Dia mengungkapkan, belakang ini kepribadian serta aktivitas putrinya juga berubah.

"Dari yang pribadi ceria, jadi pendiam, suka murung, nangis sendiri. Yang tadinya mengikuti kegiatan informal seperti les musik, terhenti, dan anak saya mengalami ketakutan untuk sekolah," ungkapnya.

YS mengaku sudah melayangkan permohonan ke Komisi Perlindungan Anak Daerah (KPAD) Kota Bekasi untuk mendapat asesmen, namun belum mendapat jawaban hingga saat ini.

Pada (4/10), RS melaporkan YS ke Polres Metro Bekasi Kota atas dugaan pencemaran nama baik.

YS diduga mencemarkan nama baik RS setelah melaporkan dugaan pelecehan seksual dan kekerasan yang dilakukan RS terhadap anaknya yang berusia 7 tahun kepada pihak sekolah.

"Saya baru tahu dilaporkan pada 4 Oktober atas pencemaran nama baik. RS mengeklaim dengan saya menyampaikan kepada pihak sekolah atas keluhan anak saya itu, dia merasa nama baiknya dicemarkan," ujar YS.

YS melaporkan RS ke pihak sekolah pada (23/9), setelah anaknya mengungkapkan telah mengalami kekerasan fisik dan pelecehan seksual oleh RS. Pengakuan tersebut diperkuat dengan hasil visum yang dilakukan dengan pendampingan penyidik dari Unit Perlindungan Perempuan dan Anak (PPA) Polres Metro Bekasi Kota.

Kepada penyidik, korban mengaku bahwa dilecehkan oleh RS.

"Korban memberikan keterangan jawabannya seperti yang dialami, bagian-bagian sensitifnya dipegang oleh RS," ungkap YS.

Kekerasan fisik yang dilakukan oleh RS Tak dengan memukul bokong korban dengan tangannya.

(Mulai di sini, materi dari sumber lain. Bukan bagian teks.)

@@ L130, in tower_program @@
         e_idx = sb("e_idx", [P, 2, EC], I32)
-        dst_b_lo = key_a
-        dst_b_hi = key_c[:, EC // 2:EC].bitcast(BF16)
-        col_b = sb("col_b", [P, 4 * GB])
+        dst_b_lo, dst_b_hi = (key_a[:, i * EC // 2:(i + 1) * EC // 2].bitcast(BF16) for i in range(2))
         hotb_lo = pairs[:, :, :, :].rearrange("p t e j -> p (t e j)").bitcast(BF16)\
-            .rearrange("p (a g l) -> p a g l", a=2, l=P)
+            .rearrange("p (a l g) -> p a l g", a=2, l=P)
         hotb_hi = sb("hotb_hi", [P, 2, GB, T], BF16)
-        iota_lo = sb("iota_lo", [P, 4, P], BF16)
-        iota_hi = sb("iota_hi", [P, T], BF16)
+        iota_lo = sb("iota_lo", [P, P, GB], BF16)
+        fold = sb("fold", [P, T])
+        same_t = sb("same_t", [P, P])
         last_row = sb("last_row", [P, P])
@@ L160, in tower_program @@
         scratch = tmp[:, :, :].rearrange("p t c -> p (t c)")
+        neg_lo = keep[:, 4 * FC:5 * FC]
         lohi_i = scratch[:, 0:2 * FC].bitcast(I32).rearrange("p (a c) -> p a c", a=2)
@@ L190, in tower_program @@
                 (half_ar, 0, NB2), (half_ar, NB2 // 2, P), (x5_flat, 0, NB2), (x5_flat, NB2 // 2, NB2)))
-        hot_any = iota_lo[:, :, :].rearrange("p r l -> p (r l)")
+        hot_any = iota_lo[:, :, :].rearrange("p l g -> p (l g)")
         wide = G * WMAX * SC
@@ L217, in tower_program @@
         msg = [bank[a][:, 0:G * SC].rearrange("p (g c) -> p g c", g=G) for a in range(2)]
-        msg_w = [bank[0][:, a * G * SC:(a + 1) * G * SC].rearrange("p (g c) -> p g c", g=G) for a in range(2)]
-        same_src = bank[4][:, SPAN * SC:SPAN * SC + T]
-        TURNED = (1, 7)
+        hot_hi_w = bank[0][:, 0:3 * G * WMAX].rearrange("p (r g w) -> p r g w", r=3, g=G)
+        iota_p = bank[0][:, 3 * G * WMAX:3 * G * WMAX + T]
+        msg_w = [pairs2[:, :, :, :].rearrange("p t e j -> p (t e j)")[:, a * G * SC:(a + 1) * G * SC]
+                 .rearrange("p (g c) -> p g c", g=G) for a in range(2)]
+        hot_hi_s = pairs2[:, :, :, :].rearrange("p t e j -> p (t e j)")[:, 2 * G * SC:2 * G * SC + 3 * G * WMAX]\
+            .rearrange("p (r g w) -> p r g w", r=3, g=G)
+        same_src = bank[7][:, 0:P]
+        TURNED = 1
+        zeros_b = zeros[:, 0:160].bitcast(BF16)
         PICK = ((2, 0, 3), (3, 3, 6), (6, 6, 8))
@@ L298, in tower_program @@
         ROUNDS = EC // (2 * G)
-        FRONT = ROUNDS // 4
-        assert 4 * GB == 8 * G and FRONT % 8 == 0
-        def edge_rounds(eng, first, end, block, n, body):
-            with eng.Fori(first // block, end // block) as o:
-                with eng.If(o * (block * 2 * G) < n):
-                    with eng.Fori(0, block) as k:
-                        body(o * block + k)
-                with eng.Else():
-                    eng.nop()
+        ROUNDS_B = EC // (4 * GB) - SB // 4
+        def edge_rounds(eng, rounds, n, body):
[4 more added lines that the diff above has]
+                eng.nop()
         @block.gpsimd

Selain itu, saat korban sedang bermain petak jongkok di dekat mobil RS di sekitar lingkungan sekolah, korban juga diduga pernah dipukul menggunakan sebatang kayu yang hampir mengenai korban.

Berdasarkan peristiwa tersebut, YS kemudian melaporkan RS ke Polres Metro Bekasi pada (9/10) dengan nomor laporan: LP/B/1808/X/2024/SPKT/POLRES METRO BEKASI KOTA/POLDA METRO JAYA.

Saat melaporkan kejadian tersebut, YS baru menyadari bahwa dirinya telah lebih dulu dilaporkan oleh RS ke Polres Metro Bekasi Kota atas dugaan pencemaran nama baik pada (4/10). (*)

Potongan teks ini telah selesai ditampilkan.